Figure 4. Loss of Atg9 leads to enlarged enterocytes.

(A) Expression Atg9^RNAi in ISCs, EBs and ECs with Dl-Gal4, Su(H)GBE-Gal4, or NP1-Gal4, respectively. Ablation of Atg9 in ECs, but not ISCs or EBs, caused enlarged cell size. n ≥ 25, ***p<0.001. (B) Temporal control of Atg9^RNAi expression using the Gal80^ts; Tub-Gal4 inducible system. The flies were either maintained at 18°C throughout development or shifted to 29°C after eclosion for 5 days to inactivate Gal80^ts and enable expression of the RNAi targeting Atg9. (C) Clonal analysis in adult midgut using Flp-FRT-mediated recombination revealed that Atg9^d51 mutant cells (marked by lack of GFP and Atg9 expression) are larger than the controls (GFP-positive cells). n ≥ 17, ***p<0.001. (D) MARCM analysis showed that the enlarged Atg9^d51 mutant cells (marked by GFP) are Pdm1 positive EC cells. n ≥ 21, ***p<0.001. Scale bar: 20 μm. Genotypes: (C) hsFLP; FRT42D Ubi-GFP/FRT42D Atg9^d51 (D) hsFLP; FRT42D tubGal80/FRT42D Atg9^d51; Tub-Gal4/UAS-mCD8GFP.

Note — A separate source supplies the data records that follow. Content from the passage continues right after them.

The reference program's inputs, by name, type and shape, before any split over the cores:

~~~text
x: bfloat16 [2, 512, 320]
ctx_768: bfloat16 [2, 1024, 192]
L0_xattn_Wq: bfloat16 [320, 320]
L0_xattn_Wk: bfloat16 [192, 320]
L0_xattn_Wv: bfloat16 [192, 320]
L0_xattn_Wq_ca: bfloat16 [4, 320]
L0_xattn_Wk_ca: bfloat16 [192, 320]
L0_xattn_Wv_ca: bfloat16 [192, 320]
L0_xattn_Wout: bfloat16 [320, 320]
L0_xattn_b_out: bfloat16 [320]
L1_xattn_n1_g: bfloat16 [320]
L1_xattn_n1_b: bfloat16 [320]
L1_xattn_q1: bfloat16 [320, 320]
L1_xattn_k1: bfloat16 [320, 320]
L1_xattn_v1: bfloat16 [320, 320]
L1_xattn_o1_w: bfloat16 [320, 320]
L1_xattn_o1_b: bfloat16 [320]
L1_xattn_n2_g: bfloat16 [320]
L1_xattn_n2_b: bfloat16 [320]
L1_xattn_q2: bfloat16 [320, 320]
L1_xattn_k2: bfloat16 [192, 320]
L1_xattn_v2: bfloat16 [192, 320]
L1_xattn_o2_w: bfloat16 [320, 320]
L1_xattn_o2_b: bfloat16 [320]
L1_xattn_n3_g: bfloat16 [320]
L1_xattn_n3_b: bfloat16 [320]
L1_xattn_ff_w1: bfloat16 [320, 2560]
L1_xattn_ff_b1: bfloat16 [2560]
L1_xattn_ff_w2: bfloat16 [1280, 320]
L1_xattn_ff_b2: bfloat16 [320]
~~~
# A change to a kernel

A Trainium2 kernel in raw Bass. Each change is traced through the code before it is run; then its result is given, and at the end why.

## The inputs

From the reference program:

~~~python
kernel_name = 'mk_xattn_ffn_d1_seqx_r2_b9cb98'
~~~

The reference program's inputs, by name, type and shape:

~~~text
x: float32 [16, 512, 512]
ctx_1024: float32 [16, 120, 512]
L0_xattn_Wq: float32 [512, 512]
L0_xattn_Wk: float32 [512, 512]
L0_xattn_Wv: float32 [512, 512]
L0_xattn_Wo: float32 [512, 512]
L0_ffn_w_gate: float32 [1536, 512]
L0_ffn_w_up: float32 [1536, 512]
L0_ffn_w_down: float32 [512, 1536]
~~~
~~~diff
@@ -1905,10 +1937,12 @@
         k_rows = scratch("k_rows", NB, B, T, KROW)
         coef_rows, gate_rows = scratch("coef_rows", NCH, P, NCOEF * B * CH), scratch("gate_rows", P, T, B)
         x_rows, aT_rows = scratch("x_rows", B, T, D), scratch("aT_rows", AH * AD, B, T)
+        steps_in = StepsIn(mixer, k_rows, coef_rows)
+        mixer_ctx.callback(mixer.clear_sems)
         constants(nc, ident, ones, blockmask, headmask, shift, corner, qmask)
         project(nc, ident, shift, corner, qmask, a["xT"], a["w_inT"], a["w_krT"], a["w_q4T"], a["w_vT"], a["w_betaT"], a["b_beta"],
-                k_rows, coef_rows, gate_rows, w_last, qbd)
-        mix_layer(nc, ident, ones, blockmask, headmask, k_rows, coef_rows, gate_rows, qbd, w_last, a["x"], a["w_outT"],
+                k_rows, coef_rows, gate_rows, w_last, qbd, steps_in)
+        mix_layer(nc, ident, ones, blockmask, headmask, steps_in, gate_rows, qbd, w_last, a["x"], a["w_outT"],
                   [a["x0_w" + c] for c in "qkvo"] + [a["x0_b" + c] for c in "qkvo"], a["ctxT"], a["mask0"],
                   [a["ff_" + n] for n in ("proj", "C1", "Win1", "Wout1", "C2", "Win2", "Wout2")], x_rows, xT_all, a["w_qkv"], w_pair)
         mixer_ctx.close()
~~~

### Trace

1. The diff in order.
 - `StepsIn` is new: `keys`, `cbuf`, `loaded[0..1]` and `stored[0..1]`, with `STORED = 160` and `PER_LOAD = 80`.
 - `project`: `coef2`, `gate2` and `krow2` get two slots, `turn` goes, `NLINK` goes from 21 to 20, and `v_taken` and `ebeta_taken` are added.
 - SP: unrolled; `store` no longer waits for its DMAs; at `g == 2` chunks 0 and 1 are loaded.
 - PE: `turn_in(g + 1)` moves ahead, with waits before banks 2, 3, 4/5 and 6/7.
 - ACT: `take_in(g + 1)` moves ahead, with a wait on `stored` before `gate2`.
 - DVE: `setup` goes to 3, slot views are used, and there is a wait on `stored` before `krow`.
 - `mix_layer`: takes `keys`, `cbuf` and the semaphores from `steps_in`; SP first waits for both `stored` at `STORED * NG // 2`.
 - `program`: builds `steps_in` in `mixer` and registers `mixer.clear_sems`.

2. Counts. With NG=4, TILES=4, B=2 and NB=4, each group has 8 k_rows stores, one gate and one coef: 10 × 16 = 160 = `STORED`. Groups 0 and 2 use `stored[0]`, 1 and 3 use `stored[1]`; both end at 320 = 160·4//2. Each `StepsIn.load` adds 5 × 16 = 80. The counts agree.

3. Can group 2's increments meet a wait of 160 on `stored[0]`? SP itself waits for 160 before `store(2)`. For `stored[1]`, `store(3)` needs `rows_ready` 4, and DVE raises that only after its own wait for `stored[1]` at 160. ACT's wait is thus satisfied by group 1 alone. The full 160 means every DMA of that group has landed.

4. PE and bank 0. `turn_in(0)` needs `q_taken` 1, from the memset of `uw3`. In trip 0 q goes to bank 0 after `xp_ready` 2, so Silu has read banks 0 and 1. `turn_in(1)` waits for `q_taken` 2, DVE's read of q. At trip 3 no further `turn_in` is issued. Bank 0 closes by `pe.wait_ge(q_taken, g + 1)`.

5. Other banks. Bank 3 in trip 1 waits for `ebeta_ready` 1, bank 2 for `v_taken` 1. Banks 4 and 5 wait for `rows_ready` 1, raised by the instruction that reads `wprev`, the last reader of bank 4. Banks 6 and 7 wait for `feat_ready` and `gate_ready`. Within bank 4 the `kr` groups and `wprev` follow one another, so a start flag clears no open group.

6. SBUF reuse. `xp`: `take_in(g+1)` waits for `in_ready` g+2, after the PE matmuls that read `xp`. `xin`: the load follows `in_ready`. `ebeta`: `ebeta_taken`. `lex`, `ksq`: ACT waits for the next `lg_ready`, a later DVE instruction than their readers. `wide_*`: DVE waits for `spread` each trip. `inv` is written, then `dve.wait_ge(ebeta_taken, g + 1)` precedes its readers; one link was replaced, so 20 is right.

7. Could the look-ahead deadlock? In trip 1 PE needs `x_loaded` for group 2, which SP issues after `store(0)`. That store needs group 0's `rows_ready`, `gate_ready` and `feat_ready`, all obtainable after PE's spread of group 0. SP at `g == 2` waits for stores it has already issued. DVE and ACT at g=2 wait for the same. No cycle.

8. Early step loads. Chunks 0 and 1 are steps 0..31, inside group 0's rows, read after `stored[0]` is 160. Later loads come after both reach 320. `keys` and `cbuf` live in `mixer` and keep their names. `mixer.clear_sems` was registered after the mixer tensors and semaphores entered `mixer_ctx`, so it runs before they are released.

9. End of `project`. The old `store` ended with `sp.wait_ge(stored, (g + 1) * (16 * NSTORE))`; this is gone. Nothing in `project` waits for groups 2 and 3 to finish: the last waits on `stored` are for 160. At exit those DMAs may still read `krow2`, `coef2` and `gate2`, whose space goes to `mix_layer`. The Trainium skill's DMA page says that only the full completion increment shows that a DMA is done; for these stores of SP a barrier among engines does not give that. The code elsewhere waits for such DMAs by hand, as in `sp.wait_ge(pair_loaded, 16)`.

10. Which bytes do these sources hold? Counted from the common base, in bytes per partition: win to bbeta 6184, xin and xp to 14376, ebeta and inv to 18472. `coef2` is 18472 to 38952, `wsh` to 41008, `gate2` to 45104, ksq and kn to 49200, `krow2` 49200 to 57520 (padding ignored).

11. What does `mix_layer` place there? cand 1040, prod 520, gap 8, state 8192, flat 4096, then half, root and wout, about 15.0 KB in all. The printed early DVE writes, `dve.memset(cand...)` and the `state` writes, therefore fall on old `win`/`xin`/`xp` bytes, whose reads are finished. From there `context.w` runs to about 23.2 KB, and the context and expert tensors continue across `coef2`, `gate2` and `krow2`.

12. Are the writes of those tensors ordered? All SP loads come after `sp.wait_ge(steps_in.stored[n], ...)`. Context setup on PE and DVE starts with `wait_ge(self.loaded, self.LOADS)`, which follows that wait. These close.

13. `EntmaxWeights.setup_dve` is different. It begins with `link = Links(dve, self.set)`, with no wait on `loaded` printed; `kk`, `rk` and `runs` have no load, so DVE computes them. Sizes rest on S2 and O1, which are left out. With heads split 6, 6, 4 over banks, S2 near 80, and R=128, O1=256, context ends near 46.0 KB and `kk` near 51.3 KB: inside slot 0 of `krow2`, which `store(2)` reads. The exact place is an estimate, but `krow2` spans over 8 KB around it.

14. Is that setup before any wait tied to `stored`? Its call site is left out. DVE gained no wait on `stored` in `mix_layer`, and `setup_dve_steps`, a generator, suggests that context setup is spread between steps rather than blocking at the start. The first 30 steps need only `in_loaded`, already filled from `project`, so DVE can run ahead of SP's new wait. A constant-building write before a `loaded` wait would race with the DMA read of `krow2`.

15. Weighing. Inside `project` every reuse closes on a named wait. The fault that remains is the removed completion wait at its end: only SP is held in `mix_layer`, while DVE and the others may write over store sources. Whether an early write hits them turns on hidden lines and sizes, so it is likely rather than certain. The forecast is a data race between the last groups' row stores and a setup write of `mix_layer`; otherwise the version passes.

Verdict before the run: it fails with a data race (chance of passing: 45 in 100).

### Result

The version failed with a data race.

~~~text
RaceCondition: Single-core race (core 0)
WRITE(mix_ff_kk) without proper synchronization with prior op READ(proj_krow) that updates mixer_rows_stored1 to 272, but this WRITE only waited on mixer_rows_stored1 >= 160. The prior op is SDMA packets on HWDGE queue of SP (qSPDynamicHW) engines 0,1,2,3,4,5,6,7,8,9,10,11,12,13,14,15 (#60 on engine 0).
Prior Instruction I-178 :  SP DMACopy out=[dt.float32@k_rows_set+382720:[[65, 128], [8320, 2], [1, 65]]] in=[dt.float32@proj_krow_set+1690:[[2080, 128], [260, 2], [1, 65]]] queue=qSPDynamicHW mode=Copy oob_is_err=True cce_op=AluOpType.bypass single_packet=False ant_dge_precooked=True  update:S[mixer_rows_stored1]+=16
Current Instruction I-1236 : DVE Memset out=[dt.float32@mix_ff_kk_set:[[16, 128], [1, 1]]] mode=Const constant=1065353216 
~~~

Figure 4—figure supplement 1. Atg9 depletion in visceral muscle does not cause any observable defects in the midgut.

Temporal control of Atg9^RNAi expression using the muscle-specific how-Gal4; Gal80^ts inducible system. The flies were either maintained at 18°C throughout development or shifted to 29°C after eclosion for 5 days to inactivate Gal80^ts and enable expression of the RNAi targeting Atg9. Scale bar: 20 µm.

Figure 4—figure supplement 2. Atg9 depletion does not affect cell size of larval imaginal discs.

Clonal depletion of Atg9^RNAi (GFP positive cells) in larval wing and eye discs showed that Atg9 depletion did not affect cell size, compared with controls (GFP negative cells). Scale bar: 20 μm. Genotypes: hsflp; Act-CD2-Gal4-UAS-GFP-Atg8a/UAS-Atg9^RNAi.